A pressure chamber above piston 16 is connected through a conduit to the upper pressure chamber of the cylinder 7. The pressure chamber beneath the piston 17, on the other hand, is connected to the output port of a pump 20 whose suction port is connected to a hydraulic reservoir 25. Additionally, the pressure chamber beneath piston 17 is connected through an adjustable pressure regulator 27 to the same reservoir 25. Pressure regulator 27 is provided with means for adjusting the pressure which can exist in the pressure chamber beneath piston 17 and also includes a port 22 which is connected through conduit 23 to the upper pressure chamber of the master cylinder 7. This arrangement facilitates automatic adjustment of the pressure regulator 27 as a function of the pressure above the ram piston 6. That is, as the pressure in master cylinder 7 increases so also does the pressure in the chamber beneath piston 17 so that there is a continual counterbalancing effect between the pressures exerted on the wedge-shaped member 18 by the pistons 16 and 17. The relationship between the forces exerted by the pistons 12, 13, 16 and 17 must be:
P2 <P1 +(P3 +P4)·tan α
where:
P1 is the force exerted by piston 16;
P2 is the force exerted by piston 17; and
P3 and P4 are the forces exerted by pistons 12 and 13.
The foregoing relationship establishes that force P2 exerted by the piston 17 must be slightly less than the sum of the other forces during downward movement of the ram and until cut-breakthrough. Satisfactory operation is obtained if the force P2 exerted by piston 17 is a few percent less than the sum of the counteracting forces.
As the force P1 of the piston 16 and the forces P3 and P4 of the pistons 12 and 13 overcome the force P2 exerted by piston 17, the result is downward movement of the member 18. During this downwad movement, the damping cylinders 9 and 10 do not offer any appreciable resistance to the ram 3 since the fluid displaced from these cylinders is taken up in the pressure chambers 14 and 15 as the pistons 12 and 13 move inwardly.
At the instant of breakthrough, however, there is an abrupt relief of pressure in the pressure chamber above piston 6 and, hence, the pressure chamber above piston 16. In this regard, the force P1 exerted by the piston 16 drops toward zero. Piston 17 now blocks further downward movement of the member 18 and, consequently, inward movement of the two pistons 12 and 13. As a result, the pistons in cylinders 9 and 10 can no longer yield against the force of ram 3 and behave as rigid bodies.

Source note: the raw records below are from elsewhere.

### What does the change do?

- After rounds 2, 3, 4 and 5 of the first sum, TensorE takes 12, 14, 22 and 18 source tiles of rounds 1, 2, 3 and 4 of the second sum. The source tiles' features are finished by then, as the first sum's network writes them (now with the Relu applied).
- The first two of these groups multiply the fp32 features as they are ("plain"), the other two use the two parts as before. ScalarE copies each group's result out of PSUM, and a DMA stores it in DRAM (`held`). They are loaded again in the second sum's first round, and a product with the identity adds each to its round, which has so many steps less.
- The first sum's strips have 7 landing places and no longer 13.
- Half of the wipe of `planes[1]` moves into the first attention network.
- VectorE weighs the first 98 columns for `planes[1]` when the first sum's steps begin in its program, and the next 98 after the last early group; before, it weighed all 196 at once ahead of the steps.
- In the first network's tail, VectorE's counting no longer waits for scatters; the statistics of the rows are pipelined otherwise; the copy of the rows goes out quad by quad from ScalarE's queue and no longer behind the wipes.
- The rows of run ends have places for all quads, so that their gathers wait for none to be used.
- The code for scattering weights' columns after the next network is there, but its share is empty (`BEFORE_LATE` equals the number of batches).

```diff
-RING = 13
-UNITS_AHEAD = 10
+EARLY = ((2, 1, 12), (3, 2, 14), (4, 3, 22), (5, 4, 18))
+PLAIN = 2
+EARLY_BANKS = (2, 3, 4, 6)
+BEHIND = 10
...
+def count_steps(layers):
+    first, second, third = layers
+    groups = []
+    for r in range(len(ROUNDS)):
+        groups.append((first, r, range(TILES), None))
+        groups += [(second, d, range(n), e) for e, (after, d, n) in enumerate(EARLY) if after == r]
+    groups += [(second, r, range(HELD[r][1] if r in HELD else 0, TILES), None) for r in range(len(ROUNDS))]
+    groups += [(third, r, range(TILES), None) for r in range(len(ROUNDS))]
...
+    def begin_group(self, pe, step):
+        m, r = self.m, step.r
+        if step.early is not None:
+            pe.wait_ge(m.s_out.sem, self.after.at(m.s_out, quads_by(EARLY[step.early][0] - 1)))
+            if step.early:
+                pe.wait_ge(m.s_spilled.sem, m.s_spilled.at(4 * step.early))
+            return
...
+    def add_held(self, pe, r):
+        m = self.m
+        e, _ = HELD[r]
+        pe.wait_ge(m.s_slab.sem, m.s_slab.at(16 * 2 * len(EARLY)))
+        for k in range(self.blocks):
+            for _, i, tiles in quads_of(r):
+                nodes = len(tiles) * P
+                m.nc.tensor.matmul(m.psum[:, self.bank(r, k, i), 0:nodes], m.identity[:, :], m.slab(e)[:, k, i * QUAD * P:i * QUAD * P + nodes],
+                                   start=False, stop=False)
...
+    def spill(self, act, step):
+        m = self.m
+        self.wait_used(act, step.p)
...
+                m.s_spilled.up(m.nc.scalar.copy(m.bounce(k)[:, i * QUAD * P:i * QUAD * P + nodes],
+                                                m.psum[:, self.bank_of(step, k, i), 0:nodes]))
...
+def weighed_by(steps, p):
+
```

A normal press control system, not shown, initiates upward movement of the ram 3 at the instant of cut-breakthrough. The press frame 1, therefore, starts to be relieved of loading at this time, but this does not occur abruptly since the member 18 is now pressed upwardly by the force P2 of piston 17. As a result, pistons 12 and 13 are moved outwardly, causing the pistons in cylinders 9 and 10 to press against the ram 3. This counteracting force thus provides smooth relief of the loading on the frame 1.
The following conditions in respect to the forces operating on the member 18 must be taken into account to achieve the above-described synchronous control:
P1 +P3 tan α<P2
and
P1 +P4 tan α<P2
The foregoing expressions state that the sum of the forces exerted on the member 18 by the piston 16 and one of the pistons 12 or 13 must not be greater than the force exerted by the piston 7. This assures that, in the event that ram 3 tilts during its downward movement, the member 18 can no longer be moved if, for example, one of the two damping cylinders 9 or 10 is relieved of loading as a result of the tilting. Locking of the member 18 prevents any further movement of the piston 13, for example, and hence of its associated damping cylinder 10 which now exerts an instantaneous counteracting force on the ram 3 to counteract and correct the commencing tilt. Since the ram 3 is kept in a horizontal condition at all times, the other damping cylinder 9 now also experiences loading and hence the equilibrium condition is restored on opposite sides of member 18 during the normal lowering of the ram 3.
It will be appreciated that more than two damping cylinders may be used, the only requirement being that two identical groups of damping cylinders must act symmetrically on the ram; all damping cylinders situated on one side of the axis of the ram must be connected to the pressure chamber of one of the pistons 12 or 13; and all damping cylinders situated on the other side of the central axis must be connected to the pressure chamber of the other piston 12 or 13. In addition to the advantages already mentioned, the use of the system according to the invention requires practically no set-up time.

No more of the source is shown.